Abbreviations (PDF).

Territory
This work is available from Boosey & Hawkes for the world.

Programme Note  
Another product of his working relationship with Auden and the left-wing author, Randall Swingler, the Ballad of Heroes is one of Britten’s most powerful statements from the politicized 1930s, written for the Festival of Music for the People. The Ballad contains many features that clearly anticipate the War Requiem, written 25 years later. Framed by Mahlerian offstage trumpet fanfares, the work includes a final Recitative and in the Choral an impassioned tenor solo over exquisitely melancholy choral harmonies.

Repertoire Note  
Choral level of difficulty: Level 3

This highly dramatic and rarely performed work was written for a Festival of Music for the People and first performed on 5 April 1939 at the Queen’s Hall, London, conducted by Constant Lambert. It is another of Britten’s passionate outbursts against the waste and horror of war which had already engulfed Europe once earlier in the century and was about to do so for the second time. The declaration of war was made on 3 September that year. His choice of texts is highly significant. He had collaborated with Randall Swingler as recently as the previous year on his short unaccompanied choral work Advance Democracy – another politically motivated piece (see separate entry). Both Swingler and Auden were aiming in their poems to goad the downtrodden Englishman into standing up and fully living the life of freedom for which their forebears fought and lost their lives. Swingler’s lines which say: ‘You who lean at the corner and say “We have done our best”, ...To you we speak, you numberless Englishmen, To remind you of the greatness still among you...Your life is yours, for which they died.’ sum up the essence of the message of the piece. 

The work is in three continuous movements. First comes a Funeral March (to Swingler’s poem part-quoted above), then a manic Scherzo, a Dance of Death to a rum-te-tum verse by Auden which only increases its sense of the macabre. Finally comes a slow and powerful recitative and chorale and a slow Epilogue in which the funeral march music from the opening returns.

Virtually the whole of the first section of the opening movement is in unison for the chorus. The slow tread of the funeral march is given an added solemnity by this unison singing. The first ten bars are recited on a low C, the next eight bars an octave higher, and after this there is a mixture of simple harmony (more to avoid high notes for low voices) and further unison singing for the rest of the movement.

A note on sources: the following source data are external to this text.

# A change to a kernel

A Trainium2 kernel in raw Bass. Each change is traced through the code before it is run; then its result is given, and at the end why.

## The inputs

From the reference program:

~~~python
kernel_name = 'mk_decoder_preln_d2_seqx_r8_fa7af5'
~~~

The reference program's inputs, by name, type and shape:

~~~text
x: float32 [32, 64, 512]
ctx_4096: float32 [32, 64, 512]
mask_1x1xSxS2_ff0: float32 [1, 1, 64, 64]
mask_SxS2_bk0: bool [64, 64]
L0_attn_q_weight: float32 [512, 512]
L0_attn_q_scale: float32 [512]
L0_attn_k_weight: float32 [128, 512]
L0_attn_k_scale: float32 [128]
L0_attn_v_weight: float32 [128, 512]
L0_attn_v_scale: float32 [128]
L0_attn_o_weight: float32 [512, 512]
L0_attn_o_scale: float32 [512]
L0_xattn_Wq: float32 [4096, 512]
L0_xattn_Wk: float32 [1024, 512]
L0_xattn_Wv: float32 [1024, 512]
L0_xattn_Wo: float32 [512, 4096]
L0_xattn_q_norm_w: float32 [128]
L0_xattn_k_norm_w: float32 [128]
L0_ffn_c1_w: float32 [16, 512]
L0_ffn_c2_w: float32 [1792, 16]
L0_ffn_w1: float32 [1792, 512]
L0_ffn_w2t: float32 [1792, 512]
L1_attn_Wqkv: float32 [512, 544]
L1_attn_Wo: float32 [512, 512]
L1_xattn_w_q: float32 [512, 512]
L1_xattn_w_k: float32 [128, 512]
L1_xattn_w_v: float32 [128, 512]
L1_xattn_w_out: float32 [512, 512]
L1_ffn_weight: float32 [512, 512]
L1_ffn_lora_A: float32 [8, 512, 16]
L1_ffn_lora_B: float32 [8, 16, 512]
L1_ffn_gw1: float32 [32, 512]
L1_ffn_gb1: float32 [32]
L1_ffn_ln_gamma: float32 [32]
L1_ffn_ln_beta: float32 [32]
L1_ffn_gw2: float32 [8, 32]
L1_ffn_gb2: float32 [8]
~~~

The Scherzo is interesting in setting out the first three vocal parts in a kind of fugal progress. The tenors have the first complete statement in the home key (G minor), the altos are next in the dominant but by themselves, the sopranos are next in line and back in the tonic – again by themselves, and finally the basses have the subject but this time as the basis of a canon at the unison between them and the altos (in a truncated version). The tenors, a major third higher, are followed by the sopranos and then the voices gradually come together to take the music to its first impassioned climax. Short, sharp, quick-fire phrases interrupt the ongoing relentless orchestral progress often referring back to that original musical idea. The music dies out at the end in an exhausted hush.

The third movement introduces the tenor (or soprano) soloist in a highly lyrical accompanied recitative. The choir responds with a simply harmonised chorale which acts as a backdrop to the soloist’s continuing line. This section is unaccompanied and, though simple for the choir, provides the greatest challenge of the work in keeping the pitch up. There are eighteen bars of slow sustained singing here after which a horn delivers the verdict on the success or failure of the choir to keep in tune. After this the chorale material is maintained but with full orchestra support until the Epilogue when material from the opening returns and the choir sings those repeated unison Cs to take the work to its quietly effective ending.

The Ballad of Heroes is straightforward for a choir to perform. The complexity, such as it is, is all in the orchestra. Britten’s instructions as to the possibility of omitting several instruments from the performance make it even more practical (and less expensive). This really is a work to explore and consider programming - it is a sure-fire audience winner.